Now, Monty opens 98 other doors, 'carefully' picking to make sure he didn't open the one with the prize.  Now the two choices you make are NOT independent.  You KNOW you had a 1/100 chance of picking the right door first.  Now, you KNOW that other door has a 98/100 chance of being the right door. 

It's not true that you always had a 1/2 chance -- there really is an increase of 'knowledge' about the system with every door Monty opens.  And it is taking advantage of that 'knowledge' to switch.

Monday, March 1, 2004

Best explanation I've seen.

Joe Bennett
Friday, March 19, 2004

I didn't try experimenting yet, but all the explanations I've read so far didn't really convince me in a better success probability of switching.

As I see it, there are 4 possible cases (not 3, as all explanations claimed). Let's assume that prize is behind door 1.

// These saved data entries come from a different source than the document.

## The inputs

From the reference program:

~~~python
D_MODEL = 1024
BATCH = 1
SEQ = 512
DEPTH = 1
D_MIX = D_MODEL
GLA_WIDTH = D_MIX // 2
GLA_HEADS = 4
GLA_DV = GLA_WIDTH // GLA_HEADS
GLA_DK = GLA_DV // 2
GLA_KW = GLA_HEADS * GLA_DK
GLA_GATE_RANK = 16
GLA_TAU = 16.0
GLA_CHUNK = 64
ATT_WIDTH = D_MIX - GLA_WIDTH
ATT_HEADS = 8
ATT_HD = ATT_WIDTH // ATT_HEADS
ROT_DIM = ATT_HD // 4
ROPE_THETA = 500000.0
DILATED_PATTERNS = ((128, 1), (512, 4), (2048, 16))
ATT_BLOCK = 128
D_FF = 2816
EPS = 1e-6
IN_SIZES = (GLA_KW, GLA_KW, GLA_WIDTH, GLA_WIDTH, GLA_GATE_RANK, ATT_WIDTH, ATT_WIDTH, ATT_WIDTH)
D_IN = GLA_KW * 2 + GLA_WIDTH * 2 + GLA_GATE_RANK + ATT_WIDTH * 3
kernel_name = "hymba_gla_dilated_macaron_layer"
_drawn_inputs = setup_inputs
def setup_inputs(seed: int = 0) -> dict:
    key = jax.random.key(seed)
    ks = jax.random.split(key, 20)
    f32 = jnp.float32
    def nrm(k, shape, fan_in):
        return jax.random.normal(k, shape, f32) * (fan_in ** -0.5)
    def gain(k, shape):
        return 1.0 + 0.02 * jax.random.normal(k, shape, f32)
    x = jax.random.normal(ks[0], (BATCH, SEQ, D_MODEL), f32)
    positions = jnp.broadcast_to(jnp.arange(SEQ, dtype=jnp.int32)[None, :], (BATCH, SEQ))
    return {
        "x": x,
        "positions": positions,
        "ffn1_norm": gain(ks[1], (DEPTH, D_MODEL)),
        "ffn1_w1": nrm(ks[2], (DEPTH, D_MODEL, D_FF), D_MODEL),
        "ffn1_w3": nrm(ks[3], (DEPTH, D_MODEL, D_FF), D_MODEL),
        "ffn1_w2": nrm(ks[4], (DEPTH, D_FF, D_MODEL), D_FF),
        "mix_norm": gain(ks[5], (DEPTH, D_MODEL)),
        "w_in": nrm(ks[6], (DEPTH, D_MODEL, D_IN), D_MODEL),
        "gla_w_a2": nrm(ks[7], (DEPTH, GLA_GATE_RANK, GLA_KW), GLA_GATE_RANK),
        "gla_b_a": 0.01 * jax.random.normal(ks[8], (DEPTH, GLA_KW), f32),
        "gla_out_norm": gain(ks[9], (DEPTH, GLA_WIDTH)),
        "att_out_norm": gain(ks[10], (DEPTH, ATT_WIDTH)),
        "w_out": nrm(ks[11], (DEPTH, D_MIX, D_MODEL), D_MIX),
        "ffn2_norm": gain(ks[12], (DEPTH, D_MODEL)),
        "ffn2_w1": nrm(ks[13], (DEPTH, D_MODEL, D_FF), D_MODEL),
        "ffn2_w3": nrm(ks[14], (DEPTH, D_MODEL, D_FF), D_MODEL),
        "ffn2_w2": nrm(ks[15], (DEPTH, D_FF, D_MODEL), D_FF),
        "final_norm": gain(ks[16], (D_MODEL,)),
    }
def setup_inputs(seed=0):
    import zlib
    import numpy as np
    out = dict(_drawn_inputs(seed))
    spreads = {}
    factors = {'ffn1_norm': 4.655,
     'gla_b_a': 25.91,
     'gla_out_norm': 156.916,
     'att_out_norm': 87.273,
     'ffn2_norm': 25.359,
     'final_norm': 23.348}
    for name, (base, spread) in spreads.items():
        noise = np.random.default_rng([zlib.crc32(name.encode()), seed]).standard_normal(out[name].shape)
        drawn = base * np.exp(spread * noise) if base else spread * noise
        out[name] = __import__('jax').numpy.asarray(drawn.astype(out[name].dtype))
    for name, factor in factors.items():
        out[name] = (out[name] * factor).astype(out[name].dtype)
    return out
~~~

case A: selected door 1, monty revealed door 2
case B: selected door 1, monty revealed door 3
case C: selected door 2, monty revealed door 3
case D: selected door 3, monty revealed door 2

In two of the cases (A and B), if you switch you lose.
In two of the cases (C and D), if you switch you win.

It's a tie.

Wednesday, March 31, 2004

This thread has been coming up every couple of months for two years or more.

Let's see what is wrong with Dino's logic.

case A: selected door 1, monty revealed door 2
case B: selected door 1, monty revealed door 3
These two cases are correct and you lose in both cases.

case C: selected door 2, monty revealed door 3
case D: selected door 3, monty revealed door 2
No, in both these cases Monty will reveal door 1, which is where the prize is. And thus in both cases you win.

So is the poster right in saying that you have a 505 chance whether you stick or switch. No.

The point  is that the cases don't have equal weight.
In fact there are three cases
Case A: selected door 1 Monty reveals door 2 or door 3
Case B: selected door 2 Monty reveals door 1
Case C: selected door 3 Monty reveals door 1

It's clear that you have twice the chance of winning if you switch.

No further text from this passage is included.